* **THE TASK**: Every line below that holds the string "einsum" should be copied out.

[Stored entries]

_ _ _ _ _

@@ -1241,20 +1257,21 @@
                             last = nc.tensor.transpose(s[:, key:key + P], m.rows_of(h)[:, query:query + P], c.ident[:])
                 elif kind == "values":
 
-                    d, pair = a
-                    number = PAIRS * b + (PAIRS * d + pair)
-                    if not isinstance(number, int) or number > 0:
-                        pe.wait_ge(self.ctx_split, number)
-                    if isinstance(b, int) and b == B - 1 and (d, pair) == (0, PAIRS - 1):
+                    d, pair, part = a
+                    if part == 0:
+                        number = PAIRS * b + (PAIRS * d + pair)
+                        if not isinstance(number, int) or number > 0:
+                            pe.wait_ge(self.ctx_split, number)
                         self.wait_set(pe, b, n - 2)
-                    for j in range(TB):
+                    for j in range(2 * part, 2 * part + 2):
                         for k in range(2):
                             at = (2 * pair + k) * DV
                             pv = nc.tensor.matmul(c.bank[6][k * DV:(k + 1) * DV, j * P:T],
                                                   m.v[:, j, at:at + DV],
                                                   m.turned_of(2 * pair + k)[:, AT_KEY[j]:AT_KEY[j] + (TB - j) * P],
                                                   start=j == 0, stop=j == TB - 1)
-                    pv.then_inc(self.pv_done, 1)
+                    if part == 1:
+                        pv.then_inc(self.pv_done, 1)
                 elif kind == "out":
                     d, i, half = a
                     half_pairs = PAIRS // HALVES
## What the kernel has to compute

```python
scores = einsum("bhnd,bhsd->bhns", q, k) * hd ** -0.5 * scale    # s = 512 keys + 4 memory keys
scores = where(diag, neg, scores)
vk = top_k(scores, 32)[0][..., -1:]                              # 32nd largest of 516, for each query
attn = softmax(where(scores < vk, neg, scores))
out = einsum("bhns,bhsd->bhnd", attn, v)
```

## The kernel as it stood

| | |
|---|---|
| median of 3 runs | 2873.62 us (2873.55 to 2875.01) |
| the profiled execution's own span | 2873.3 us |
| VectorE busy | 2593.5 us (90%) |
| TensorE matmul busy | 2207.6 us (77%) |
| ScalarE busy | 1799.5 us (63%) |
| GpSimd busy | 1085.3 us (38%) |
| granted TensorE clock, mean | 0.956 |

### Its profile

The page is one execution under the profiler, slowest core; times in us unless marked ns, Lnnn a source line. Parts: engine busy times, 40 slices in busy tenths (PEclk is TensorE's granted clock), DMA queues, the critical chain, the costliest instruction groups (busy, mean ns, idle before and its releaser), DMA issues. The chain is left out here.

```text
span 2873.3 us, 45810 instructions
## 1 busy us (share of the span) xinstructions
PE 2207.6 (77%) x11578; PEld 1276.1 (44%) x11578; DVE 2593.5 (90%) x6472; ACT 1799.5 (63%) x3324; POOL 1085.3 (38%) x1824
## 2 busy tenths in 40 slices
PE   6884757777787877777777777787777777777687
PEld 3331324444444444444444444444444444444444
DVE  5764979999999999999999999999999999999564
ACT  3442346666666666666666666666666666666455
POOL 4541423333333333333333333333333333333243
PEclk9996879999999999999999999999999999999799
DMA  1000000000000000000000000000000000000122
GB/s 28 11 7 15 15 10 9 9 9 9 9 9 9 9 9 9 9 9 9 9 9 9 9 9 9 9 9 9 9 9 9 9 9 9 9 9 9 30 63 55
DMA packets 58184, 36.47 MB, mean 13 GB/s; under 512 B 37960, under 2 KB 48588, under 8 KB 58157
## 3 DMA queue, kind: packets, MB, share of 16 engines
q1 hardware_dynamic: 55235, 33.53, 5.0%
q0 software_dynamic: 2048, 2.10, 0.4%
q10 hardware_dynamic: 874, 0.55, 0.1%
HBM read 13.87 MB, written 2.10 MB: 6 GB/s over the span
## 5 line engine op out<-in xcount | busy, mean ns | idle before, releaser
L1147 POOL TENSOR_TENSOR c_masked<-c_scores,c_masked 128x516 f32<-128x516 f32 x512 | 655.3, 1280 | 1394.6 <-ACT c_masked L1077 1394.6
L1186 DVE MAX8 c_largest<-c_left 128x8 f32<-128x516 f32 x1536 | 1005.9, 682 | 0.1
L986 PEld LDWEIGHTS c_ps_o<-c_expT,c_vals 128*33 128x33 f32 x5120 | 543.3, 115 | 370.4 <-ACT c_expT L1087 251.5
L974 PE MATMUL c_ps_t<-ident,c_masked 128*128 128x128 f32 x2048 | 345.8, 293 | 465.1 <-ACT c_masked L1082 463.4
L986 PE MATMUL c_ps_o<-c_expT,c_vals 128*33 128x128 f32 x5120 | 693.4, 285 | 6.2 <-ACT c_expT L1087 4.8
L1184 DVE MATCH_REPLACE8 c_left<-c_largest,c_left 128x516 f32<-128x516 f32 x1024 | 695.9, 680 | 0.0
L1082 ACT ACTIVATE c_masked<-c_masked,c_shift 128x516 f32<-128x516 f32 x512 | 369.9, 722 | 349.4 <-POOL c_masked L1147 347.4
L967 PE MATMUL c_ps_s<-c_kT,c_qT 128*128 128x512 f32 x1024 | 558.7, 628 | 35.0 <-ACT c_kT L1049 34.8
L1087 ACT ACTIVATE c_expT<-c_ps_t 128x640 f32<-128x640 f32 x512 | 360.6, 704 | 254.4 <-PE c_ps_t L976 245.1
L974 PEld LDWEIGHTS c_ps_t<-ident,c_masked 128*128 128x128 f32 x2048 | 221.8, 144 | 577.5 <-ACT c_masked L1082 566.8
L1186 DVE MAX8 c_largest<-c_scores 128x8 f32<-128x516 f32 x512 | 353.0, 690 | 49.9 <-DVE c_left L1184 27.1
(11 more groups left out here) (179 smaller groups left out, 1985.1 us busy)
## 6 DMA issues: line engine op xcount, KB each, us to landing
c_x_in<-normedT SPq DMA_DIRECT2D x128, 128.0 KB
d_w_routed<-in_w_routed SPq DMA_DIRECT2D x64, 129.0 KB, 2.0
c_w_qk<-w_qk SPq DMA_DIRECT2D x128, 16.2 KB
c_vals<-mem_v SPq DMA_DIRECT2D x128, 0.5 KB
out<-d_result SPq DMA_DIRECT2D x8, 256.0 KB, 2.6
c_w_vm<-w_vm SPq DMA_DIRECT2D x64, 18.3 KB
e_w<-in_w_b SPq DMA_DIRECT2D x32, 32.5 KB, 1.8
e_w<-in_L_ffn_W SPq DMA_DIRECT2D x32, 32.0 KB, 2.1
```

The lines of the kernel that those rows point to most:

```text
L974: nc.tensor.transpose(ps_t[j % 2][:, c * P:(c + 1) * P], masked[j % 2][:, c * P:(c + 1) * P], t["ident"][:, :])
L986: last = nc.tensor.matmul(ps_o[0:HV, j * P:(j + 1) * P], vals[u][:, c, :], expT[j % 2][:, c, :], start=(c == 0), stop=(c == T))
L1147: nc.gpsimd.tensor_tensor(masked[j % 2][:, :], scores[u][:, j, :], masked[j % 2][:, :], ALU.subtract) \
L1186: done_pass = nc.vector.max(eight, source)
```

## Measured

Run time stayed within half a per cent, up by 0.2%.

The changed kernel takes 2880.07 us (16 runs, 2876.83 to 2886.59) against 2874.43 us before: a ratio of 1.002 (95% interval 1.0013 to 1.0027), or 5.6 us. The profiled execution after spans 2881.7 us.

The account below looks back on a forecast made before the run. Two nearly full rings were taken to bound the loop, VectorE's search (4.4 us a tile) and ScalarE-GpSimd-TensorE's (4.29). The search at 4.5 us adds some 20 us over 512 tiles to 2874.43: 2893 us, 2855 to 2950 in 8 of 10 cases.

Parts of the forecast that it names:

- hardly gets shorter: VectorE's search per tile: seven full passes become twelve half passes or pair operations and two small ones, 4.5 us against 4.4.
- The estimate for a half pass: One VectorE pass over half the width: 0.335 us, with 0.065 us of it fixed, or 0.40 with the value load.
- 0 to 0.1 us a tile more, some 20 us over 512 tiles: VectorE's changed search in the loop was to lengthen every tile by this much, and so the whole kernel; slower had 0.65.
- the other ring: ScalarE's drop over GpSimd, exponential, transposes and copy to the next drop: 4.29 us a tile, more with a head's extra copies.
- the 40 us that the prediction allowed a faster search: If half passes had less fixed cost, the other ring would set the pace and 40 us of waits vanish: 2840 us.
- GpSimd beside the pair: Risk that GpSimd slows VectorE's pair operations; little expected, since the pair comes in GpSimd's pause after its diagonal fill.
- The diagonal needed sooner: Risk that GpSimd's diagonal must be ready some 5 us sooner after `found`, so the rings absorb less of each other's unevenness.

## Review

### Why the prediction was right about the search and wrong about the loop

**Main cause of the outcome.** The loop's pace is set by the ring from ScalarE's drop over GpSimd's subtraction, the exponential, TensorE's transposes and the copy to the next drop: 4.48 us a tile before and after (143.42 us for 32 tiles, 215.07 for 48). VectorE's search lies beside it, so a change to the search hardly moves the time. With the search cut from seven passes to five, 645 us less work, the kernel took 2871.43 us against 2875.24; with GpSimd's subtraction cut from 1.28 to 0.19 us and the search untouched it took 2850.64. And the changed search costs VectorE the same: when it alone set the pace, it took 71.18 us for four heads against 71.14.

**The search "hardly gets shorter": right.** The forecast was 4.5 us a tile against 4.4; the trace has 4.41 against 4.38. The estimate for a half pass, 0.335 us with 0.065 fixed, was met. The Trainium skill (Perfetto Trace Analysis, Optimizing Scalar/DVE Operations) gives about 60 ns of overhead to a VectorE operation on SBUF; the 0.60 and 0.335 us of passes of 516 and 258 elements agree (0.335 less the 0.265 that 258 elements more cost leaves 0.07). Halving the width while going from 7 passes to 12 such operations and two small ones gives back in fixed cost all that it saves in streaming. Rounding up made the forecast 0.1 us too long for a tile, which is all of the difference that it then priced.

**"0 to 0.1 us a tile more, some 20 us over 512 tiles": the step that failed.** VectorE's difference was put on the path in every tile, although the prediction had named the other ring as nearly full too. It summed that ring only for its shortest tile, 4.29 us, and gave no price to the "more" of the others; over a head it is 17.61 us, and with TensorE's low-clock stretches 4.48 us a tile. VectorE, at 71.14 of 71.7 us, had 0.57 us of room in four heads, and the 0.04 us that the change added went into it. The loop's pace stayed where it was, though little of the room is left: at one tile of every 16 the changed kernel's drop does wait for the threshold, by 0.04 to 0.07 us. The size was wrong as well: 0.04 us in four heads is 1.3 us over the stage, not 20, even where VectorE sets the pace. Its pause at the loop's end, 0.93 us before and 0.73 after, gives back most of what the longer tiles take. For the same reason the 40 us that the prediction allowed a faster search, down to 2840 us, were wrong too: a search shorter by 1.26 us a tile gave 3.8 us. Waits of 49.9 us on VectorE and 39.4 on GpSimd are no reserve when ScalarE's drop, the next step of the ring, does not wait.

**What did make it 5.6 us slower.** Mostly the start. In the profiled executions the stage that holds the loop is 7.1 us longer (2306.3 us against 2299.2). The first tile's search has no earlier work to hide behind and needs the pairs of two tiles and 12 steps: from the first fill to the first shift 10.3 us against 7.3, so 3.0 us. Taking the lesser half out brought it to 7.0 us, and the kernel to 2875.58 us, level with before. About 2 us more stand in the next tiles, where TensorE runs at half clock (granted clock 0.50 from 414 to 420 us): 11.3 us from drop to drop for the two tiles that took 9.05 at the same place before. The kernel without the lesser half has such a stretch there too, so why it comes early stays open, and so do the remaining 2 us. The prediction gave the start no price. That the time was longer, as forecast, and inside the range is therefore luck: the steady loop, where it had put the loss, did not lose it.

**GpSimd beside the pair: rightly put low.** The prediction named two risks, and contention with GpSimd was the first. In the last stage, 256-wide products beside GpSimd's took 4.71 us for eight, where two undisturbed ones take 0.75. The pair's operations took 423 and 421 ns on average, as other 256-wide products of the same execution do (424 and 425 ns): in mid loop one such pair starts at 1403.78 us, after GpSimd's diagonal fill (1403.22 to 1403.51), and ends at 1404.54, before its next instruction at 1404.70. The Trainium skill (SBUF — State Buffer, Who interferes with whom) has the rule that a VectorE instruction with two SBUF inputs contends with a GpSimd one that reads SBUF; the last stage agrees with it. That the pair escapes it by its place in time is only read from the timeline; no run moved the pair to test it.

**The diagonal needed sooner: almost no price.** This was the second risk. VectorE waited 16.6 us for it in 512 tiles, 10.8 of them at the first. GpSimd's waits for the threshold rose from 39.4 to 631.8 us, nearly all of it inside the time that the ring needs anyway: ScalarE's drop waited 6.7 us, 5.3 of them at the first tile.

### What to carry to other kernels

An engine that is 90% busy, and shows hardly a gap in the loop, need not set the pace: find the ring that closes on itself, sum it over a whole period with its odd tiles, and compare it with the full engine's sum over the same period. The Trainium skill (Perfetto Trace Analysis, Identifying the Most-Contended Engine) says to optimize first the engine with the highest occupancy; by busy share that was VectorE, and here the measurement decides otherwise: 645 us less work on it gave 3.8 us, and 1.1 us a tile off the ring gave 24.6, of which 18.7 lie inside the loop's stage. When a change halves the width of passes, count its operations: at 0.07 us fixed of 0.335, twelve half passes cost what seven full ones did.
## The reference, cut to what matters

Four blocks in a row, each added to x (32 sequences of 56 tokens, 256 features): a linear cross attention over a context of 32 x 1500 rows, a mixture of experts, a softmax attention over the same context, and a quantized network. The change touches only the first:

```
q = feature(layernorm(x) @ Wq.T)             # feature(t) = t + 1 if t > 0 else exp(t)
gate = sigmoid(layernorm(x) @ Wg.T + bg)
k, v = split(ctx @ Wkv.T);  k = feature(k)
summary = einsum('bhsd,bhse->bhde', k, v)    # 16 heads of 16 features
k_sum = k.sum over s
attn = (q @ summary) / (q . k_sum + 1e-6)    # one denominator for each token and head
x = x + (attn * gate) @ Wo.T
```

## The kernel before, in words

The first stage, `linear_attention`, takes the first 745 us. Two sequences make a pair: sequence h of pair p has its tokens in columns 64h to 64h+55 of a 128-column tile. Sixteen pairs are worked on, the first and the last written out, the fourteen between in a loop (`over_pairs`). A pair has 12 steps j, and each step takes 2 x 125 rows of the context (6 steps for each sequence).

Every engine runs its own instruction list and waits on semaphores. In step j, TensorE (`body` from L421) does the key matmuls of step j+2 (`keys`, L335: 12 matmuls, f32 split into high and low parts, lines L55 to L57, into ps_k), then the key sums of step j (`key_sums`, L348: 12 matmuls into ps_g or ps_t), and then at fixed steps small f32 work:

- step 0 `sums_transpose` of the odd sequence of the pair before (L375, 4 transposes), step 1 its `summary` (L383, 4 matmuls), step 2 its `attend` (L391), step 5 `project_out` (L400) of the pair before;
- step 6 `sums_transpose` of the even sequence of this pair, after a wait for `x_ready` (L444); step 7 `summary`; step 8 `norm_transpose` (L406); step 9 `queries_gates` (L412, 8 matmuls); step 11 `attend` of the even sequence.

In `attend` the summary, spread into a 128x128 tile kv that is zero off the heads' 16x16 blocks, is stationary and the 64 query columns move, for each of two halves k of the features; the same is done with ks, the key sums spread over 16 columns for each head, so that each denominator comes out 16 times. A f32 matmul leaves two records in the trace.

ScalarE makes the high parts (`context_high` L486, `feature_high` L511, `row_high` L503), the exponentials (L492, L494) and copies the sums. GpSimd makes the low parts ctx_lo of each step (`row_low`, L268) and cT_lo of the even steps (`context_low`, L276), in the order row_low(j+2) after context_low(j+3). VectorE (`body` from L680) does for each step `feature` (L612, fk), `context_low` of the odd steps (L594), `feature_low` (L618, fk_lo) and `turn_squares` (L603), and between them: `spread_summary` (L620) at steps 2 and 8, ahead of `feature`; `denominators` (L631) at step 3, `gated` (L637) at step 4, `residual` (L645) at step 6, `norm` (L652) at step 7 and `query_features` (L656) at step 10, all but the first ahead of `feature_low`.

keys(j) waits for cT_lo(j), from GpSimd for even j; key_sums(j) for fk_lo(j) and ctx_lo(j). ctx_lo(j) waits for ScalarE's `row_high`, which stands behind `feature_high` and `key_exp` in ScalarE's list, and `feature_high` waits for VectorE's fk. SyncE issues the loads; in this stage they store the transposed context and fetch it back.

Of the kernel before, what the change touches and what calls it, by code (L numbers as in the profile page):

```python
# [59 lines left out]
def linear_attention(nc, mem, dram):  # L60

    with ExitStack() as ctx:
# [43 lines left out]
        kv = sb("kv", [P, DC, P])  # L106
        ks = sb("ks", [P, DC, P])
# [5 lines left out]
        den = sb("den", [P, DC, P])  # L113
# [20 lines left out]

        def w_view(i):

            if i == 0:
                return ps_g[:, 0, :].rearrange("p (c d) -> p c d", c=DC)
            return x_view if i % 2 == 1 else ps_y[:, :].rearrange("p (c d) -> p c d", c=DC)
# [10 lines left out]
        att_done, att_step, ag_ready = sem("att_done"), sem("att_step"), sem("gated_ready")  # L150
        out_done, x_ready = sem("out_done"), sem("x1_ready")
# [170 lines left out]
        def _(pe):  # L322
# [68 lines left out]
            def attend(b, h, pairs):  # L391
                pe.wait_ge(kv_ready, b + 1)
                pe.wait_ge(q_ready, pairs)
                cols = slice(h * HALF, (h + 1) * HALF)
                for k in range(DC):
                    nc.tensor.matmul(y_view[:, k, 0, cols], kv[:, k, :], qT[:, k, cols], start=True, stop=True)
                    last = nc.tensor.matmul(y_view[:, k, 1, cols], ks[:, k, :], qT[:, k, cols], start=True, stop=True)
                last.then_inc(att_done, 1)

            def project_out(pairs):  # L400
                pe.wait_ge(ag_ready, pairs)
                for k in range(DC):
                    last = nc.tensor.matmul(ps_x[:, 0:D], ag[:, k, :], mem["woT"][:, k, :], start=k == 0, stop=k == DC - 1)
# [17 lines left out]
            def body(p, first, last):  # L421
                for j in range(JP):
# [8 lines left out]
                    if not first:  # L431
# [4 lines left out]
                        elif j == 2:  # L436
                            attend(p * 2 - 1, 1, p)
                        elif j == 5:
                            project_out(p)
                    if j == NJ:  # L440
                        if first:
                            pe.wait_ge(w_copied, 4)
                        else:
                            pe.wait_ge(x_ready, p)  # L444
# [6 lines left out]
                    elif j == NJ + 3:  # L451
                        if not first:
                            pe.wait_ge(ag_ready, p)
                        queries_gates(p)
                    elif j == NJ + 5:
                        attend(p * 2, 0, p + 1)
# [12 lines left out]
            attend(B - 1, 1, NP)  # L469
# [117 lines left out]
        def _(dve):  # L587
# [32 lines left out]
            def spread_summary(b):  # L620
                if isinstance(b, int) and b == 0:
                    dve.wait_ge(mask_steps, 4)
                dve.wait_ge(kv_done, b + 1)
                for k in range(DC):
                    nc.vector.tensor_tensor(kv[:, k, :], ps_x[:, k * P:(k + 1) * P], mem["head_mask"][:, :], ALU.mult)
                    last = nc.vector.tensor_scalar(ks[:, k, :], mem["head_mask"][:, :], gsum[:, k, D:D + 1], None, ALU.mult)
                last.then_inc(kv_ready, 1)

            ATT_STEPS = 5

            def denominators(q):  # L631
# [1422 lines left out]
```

_ _ _ _ _

* **ANSWER**:
scores = einsum("bhnd,bhsd->bhns", q, k) * hd ** -0.5 * scale    # s = 512 keys + 4 memory keys
out = einsum("bhns,bhsd->bhnd", attn, v)
summary = einsum('bhsd,bhse->bhde', k, v)    # 16 heads of 16 features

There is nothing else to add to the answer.